#### EXERCISE PROMPT
Produce as output only the lines below starting at the line with "4. Does every" and continuing through the line with "inside prod 2.", each one exactly as written.

#### EXTRACTED MATERIAL
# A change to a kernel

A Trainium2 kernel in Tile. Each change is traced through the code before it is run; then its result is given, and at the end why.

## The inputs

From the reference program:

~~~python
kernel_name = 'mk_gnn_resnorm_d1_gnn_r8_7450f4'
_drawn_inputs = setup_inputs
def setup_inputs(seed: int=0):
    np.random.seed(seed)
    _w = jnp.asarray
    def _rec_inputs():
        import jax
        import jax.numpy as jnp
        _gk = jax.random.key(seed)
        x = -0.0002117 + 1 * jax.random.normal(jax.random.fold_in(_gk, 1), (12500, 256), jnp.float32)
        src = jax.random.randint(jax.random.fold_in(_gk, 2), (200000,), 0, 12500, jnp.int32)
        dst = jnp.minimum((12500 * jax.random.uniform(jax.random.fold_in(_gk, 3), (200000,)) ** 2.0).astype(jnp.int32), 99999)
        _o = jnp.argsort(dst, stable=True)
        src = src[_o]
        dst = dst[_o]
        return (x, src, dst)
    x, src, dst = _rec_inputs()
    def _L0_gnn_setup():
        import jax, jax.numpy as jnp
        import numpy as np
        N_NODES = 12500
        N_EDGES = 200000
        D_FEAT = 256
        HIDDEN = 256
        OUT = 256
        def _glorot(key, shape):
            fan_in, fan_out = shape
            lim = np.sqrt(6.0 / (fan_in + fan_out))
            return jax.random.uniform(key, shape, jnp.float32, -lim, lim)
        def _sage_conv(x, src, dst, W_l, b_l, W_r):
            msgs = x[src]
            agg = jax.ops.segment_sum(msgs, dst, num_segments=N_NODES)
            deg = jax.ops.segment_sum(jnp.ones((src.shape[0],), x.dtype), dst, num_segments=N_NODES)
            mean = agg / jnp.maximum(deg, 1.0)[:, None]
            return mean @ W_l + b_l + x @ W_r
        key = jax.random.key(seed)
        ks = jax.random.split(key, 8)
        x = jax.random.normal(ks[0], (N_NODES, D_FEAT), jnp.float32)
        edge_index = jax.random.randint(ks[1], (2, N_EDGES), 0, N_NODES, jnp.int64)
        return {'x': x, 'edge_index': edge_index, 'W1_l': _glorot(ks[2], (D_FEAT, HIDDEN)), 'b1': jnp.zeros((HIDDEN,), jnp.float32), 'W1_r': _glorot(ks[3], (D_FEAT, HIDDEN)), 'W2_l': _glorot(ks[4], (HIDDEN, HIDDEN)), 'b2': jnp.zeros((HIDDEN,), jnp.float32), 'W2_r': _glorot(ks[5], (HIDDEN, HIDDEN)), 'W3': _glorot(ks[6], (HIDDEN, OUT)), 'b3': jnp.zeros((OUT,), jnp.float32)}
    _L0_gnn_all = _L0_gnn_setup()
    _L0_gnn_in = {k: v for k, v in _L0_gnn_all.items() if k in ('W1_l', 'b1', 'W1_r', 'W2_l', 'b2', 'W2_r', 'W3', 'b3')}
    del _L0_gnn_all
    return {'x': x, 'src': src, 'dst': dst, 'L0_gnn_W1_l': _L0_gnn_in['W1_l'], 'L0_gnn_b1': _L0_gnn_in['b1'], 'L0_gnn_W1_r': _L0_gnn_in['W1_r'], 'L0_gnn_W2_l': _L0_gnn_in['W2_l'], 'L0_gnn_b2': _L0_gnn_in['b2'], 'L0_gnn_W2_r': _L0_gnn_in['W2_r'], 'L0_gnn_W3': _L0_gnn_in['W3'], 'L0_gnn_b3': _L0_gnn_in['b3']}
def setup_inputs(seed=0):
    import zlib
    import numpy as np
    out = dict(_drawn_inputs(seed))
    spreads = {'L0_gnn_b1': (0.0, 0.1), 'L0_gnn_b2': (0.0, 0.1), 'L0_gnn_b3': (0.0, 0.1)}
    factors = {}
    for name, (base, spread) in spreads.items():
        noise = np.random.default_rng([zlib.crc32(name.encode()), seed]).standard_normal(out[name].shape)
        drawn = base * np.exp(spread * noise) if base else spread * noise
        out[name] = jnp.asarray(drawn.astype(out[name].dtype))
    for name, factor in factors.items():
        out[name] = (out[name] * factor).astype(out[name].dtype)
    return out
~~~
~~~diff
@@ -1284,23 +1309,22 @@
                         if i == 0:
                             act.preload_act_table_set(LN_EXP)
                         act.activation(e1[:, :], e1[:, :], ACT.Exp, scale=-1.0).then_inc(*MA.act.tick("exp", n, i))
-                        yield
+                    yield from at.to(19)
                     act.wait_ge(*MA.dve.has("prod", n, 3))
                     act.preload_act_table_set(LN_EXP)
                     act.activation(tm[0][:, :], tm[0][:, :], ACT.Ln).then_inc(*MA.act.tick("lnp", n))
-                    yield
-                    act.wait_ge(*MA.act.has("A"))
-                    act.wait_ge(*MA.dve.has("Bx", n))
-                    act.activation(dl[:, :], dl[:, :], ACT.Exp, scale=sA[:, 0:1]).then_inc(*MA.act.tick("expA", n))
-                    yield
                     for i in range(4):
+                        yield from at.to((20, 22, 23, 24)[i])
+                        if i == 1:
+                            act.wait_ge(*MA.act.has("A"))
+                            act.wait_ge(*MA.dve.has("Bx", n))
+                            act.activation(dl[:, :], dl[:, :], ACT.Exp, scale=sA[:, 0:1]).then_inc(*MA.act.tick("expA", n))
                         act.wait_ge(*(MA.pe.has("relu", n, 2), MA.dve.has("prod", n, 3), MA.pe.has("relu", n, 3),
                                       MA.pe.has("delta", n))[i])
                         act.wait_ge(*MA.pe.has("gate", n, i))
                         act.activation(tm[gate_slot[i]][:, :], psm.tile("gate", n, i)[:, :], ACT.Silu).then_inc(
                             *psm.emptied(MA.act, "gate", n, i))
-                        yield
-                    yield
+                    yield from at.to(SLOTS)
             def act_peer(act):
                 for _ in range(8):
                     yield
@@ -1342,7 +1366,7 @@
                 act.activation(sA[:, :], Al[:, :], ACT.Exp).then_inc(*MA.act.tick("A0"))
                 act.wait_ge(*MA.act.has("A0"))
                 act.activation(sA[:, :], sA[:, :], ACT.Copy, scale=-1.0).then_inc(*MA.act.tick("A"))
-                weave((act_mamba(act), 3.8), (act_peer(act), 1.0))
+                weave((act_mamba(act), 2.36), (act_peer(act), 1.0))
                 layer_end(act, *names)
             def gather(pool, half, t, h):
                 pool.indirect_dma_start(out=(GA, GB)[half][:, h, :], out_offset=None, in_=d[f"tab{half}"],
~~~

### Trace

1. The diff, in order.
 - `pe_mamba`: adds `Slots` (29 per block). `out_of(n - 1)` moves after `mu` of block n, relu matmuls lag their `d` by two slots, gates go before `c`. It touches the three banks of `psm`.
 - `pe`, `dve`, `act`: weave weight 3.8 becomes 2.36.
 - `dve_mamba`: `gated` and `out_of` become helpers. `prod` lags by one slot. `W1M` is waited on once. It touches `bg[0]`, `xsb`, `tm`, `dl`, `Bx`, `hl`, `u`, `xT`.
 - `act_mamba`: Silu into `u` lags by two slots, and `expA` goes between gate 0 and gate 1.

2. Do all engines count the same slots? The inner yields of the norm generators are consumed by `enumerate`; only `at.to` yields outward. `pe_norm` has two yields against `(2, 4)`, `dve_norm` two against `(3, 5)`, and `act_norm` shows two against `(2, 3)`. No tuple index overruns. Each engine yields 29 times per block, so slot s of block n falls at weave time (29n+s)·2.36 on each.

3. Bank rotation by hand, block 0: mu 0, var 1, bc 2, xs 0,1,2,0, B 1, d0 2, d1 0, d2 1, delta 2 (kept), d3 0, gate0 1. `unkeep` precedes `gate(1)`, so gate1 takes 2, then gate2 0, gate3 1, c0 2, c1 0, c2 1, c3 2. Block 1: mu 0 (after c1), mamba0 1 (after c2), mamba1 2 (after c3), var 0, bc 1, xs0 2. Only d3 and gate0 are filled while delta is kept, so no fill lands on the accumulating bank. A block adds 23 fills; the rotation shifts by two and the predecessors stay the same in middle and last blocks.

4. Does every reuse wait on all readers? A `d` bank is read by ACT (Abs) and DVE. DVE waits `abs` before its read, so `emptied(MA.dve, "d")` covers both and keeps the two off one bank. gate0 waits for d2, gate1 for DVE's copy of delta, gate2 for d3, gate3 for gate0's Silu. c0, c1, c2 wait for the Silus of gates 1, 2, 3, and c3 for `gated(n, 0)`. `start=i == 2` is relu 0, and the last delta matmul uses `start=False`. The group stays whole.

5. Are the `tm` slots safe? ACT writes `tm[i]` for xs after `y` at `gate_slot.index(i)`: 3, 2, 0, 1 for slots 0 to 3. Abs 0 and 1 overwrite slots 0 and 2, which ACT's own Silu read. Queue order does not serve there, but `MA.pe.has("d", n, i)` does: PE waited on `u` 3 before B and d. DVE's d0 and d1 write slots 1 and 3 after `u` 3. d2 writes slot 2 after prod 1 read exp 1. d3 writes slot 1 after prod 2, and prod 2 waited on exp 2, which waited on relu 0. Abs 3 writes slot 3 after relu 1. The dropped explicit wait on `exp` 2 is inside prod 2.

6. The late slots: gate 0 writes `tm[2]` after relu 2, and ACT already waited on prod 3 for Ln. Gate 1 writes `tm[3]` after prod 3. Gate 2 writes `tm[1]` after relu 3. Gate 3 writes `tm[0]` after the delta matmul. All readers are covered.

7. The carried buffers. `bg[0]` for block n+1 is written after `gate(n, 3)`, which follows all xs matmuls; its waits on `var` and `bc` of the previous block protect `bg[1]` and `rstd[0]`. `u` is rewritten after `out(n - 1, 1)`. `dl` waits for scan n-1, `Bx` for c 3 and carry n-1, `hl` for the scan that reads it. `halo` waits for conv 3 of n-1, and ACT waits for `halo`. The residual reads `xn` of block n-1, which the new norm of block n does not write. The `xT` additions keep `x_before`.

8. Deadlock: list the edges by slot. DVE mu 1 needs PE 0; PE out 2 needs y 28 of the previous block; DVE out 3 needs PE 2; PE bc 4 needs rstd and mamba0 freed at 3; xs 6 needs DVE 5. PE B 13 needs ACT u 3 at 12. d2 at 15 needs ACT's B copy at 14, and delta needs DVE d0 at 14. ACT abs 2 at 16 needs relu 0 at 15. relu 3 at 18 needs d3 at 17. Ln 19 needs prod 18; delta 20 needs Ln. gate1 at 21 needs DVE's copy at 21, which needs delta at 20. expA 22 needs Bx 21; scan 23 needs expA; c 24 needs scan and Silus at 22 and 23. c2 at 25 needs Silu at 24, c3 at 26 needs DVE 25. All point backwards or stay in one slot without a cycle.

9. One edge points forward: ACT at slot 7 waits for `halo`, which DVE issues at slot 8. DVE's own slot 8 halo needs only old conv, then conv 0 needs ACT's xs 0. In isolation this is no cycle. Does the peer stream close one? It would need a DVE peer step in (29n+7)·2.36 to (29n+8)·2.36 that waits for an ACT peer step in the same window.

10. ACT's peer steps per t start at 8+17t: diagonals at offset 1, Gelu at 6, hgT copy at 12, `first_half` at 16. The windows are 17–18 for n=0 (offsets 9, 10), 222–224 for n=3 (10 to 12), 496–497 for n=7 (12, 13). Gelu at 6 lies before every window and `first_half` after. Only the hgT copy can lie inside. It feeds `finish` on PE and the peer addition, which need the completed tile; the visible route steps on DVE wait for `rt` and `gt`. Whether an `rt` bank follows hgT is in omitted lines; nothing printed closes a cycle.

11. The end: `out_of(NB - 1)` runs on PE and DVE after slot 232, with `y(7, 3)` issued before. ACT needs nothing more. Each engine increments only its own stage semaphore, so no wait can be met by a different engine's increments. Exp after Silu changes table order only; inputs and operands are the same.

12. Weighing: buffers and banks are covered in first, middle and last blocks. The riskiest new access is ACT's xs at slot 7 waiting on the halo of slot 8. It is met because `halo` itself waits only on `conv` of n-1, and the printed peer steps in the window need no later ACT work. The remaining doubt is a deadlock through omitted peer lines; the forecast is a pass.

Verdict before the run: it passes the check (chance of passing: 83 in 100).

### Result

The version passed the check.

#### PROBLEM SOLUTION
4. Does every reuse wait on all readers? A `d` bank is read by ACT (Abs) and DVE. DVE waits `abs` before its read, so `emptied(MA.dve, "d")` covers both and keeps the two off one bank. gate0 waits for d2, gate1 for DVE's copy of delta, gate2 for d3, gate3 for gate0's Silu. c0, c1, c2 wait for the Silus of gates 1, 2, 3, and c3 for `gated(n, 0)`. `start=i == 2` is relu 0, and the last delta matmul uses `start=False`. The group stays whole.

5. Are the `tm` slots safe? ACT writes `tm[i]` for xs after `y` at `gate_slot.index(i)`: 3, 2, 0, 1 for slots 0 to 3. Abs 0 and 1 overwrite slots 0 and 2, which ACT's own Silu read. Queue order does not serve there, but `MA.pe.has("d", n, i)` does: PE waited on `u` 3 before B and d. DVE's d0 and d1 write slots 1 and 3 after `u` 3. d2 writes slot 2 after prod 1 read exp 1. d3 writes slot 1 after prod 2, and prod 2 waited on exp 2, which waited on relu 0. Abs 3 writes slot 3 after relu 1. The dropped explicit wait on `exp` 2 is inside prod 2.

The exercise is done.